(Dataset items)
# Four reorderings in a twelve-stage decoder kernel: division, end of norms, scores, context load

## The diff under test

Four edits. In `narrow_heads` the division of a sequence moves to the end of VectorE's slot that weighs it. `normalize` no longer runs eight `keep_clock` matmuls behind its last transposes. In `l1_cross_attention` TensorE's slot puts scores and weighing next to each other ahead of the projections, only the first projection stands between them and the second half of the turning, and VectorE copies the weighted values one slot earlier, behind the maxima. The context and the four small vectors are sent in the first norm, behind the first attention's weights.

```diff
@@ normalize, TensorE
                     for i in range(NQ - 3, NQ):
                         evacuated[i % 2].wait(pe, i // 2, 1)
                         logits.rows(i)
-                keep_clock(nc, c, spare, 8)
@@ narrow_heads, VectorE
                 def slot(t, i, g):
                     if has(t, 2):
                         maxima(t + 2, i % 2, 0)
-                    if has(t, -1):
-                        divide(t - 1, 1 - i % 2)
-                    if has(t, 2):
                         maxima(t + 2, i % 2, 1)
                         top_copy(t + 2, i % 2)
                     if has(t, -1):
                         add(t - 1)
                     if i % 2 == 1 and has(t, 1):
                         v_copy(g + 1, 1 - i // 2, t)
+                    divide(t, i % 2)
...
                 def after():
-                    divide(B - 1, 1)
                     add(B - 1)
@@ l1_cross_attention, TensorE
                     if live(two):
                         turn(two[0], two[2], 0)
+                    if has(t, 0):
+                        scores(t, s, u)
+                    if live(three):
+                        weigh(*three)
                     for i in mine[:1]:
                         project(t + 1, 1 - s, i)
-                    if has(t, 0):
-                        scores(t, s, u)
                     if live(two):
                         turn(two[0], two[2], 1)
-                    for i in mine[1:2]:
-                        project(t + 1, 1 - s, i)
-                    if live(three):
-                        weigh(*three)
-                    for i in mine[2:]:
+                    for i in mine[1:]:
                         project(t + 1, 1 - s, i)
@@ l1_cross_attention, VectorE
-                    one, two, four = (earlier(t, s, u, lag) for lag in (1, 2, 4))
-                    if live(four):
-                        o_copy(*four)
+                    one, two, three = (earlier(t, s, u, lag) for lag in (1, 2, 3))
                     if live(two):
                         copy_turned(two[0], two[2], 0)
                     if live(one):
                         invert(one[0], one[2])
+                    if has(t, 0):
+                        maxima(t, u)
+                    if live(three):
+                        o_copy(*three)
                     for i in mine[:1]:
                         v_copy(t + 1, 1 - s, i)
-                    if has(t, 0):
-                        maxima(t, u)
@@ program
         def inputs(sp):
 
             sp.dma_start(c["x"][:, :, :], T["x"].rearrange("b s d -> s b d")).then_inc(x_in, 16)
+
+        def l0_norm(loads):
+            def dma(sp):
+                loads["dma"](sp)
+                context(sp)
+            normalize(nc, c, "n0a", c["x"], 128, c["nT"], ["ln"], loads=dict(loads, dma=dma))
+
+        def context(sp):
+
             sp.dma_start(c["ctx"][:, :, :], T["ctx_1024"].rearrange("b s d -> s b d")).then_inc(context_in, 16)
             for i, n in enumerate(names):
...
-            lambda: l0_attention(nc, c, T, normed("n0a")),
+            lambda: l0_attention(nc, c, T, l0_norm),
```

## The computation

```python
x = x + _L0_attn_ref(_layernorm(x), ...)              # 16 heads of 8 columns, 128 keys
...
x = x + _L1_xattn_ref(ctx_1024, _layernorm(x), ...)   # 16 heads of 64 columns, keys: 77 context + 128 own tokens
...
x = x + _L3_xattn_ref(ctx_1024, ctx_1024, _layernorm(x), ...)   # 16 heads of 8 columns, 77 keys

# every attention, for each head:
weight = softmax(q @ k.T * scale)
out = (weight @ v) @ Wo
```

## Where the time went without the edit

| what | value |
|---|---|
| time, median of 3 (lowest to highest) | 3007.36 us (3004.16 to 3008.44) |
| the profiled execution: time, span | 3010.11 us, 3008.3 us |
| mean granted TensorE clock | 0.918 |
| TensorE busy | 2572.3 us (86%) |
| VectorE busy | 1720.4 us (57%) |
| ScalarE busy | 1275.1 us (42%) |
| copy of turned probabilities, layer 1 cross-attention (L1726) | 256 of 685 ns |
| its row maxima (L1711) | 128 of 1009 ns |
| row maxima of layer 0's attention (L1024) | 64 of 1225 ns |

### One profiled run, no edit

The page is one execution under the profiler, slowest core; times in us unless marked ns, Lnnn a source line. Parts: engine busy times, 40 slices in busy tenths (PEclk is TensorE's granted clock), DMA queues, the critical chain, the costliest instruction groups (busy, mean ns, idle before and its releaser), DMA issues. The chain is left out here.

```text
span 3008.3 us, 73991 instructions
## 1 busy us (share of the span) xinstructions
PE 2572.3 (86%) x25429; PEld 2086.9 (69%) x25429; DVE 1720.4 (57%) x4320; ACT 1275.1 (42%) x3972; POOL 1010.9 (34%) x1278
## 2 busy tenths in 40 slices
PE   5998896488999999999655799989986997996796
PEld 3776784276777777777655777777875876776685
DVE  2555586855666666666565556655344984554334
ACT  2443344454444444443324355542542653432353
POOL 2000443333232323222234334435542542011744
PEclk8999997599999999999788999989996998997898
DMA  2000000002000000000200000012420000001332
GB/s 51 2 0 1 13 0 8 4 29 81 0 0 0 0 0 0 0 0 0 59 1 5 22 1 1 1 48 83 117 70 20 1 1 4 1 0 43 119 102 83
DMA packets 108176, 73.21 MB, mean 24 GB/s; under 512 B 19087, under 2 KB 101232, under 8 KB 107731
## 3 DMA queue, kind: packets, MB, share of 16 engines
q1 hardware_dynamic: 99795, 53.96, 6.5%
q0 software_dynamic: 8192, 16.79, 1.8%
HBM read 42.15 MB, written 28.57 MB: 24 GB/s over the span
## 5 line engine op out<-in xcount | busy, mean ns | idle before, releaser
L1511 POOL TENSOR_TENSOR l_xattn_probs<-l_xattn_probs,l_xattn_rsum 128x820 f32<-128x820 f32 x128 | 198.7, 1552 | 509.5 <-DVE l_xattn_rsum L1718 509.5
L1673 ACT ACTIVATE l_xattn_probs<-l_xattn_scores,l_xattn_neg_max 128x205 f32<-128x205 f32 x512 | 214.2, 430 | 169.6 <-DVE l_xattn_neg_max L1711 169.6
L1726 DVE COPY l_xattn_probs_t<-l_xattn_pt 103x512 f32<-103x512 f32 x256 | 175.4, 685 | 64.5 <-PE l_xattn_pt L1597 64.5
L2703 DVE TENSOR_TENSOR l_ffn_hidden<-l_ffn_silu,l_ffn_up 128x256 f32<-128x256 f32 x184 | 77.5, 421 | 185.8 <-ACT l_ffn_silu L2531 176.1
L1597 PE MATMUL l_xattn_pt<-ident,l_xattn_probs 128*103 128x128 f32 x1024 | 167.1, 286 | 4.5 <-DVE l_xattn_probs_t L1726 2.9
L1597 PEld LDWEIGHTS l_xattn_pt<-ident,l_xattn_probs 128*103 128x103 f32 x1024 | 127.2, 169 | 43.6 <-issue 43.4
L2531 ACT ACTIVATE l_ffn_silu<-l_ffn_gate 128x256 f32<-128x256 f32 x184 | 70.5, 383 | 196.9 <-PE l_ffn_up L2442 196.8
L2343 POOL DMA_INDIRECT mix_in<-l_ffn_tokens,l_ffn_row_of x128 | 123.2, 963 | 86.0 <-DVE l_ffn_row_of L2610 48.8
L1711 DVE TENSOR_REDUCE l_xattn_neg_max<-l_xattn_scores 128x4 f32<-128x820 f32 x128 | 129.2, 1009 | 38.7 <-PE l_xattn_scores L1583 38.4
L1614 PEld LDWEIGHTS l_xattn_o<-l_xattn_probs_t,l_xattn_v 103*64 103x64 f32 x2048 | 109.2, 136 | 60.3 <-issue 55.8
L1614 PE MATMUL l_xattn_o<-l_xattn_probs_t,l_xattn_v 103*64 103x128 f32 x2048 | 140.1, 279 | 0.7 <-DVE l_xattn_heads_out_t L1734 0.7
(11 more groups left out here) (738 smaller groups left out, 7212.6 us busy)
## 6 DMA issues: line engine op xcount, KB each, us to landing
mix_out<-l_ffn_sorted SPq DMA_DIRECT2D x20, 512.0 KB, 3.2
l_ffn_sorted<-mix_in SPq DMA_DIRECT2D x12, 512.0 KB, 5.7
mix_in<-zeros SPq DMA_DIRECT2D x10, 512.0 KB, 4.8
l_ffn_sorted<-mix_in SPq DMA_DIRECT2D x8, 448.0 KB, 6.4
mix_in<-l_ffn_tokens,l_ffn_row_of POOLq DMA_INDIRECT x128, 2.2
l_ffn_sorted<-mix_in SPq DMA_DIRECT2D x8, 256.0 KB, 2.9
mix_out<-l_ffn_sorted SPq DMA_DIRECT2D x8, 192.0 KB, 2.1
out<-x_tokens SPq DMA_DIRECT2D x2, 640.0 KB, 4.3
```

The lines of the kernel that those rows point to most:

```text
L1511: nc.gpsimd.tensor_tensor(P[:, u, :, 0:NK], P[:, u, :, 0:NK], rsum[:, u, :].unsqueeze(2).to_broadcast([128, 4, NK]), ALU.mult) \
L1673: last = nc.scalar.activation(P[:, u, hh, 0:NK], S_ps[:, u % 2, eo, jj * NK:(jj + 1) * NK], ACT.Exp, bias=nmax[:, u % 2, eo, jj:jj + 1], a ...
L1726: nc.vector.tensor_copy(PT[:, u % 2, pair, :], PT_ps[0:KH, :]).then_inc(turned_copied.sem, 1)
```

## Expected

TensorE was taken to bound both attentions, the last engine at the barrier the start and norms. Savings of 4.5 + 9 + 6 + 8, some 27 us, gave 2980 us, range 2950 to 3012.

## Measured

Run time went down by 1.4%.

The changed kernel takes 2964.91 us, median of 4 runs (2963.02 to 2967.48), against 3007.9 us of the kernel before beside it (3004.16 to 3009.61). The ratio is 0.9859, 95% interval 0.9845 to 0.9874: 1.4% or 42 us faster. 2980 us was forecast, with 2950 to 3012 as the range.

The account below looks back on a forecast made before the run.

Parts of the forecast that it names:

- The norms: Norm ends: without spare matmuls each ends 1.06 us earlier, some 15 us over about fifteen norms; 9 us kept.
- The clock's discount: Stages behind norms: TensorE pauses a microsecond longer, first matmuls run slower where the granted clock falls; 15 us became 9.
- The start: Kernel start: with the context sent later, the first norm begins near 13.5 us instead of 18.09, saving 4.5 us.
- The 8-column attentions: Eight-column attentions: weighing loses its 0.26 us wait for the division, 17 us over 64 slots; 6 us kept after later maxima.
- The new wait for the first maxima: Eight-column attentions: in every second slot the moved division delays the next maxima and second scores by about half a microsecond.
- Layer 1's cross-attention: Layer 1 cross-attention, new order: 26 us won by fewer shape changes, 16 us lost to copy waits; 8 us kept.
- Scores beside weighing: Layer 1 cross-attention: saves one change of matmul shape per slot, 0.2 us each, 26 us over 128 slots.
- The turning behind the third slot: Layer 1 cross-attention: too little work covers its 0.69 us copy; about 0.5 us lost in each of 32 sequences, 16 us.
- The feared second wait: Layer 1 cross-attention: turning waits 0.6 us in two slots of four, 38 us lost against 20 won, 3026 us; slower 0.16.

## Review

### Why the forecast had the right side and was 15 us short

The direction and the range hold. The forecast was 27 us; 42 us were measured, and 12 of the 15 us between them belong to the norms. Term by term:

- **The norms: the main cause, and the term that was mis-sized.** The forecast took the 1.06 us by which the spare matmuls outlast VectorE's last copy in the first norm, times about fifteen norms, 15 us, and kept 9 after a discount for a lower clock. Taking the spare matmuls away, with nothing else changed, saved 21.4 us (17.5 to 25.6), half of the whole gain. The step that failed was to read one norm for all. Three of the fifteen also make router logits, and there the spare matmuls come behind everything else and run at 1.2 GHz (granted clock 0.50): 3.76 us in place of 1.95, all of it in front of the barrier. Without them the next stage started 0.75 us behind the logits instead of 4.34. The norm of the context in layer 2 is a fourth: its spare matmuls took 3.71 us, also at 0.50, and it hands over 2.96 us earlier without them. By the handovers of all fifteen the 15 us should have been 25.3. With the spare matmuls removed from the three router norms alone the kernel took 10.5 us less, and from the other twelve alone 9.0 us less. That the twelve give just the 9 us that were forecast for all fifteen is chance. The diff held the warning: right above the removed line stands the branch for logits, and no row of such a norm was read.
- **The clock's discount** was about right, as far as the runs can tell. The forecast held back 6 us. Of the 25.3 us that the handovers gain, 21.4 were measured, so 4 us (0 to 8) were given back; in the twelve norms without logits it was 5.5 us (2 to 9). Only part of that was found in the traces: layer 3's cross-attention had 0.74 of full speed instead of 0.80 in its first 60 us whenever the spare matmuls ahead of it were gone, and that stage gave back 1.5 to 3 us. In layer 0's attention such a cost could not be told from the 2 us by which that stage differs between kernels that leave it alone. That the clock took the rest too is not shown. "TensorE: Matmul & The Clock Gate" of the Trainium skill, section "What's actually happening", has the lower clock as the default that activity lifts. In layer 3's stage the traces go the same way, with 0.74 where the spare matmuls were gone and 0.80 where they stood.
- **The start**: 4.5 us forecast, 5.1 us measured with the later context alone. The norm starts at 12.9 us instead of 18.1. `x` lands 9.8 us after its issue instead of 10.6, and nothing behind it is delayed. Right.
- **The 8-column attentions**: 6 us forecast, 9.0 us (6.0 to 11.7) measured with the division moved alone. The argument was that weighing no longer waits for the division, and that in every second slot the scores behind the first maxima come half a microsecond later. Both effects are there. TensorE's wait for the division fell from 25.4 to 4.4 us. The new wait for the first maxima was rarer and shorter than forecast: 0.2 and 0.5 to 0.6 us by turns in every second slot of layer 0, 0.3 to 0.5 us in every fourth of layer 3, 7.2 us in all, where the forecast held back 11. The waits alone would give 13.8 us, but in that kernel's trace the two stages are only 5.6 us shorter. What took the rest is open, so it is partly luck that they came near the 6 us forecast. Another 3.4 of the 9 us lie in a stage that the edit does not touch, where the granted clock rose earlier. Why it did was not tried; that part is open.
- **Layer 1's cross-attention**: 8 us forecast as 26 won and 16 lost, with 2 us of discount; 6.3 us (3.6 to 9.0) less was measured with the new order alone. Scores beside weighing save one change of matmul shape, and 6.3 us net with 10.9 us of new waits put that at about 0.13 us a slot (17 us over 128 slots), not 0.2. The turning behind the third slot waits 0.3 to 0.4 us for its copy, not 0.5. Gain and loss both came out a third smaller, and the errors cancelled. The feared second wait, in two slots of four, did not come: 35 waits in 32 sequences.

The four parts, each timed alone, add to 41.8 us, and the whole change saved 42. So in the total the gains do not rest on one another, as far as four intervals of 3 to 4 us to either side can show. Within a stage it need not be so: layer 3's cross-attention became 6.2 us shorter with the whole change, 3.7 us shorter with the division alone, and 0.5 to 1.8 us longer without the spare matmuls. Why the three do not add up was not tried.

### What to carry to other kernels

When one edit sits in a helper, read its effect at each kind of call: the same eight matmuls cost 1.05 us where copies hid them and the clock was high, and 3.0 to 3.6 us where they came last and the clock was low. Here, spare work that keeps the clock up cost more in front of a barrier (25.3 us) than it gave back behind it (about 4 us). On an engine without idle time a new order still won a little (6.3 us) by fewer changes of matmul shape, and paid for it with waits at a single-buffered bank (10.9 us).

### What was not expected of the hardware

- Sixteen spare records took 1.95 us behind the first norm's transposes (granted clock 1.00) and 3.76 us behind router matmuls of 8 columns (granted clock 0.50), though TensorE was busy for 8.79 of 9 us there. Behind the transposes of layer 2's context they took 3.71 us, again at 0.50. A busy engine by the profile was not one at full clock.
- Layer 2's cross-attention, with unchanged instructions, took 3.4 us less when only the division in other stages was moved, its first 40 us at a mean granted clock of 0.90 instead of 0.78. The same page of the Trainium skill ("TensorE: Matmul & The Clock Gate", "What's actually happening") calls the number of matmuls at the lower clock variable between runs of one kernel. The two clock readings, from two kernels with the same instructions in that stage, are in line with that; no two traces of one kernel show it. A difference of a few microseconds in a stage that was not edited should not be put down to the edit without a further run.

WORK INSTRUCTION: Output only the lines from the top of the entries through the one holding "## The diff under test", copied exactly.

TASK SOLUTION:
# Four reorderings in a twelve-stage decoder kernel: division, end of norms, scores, context load

## The diff under test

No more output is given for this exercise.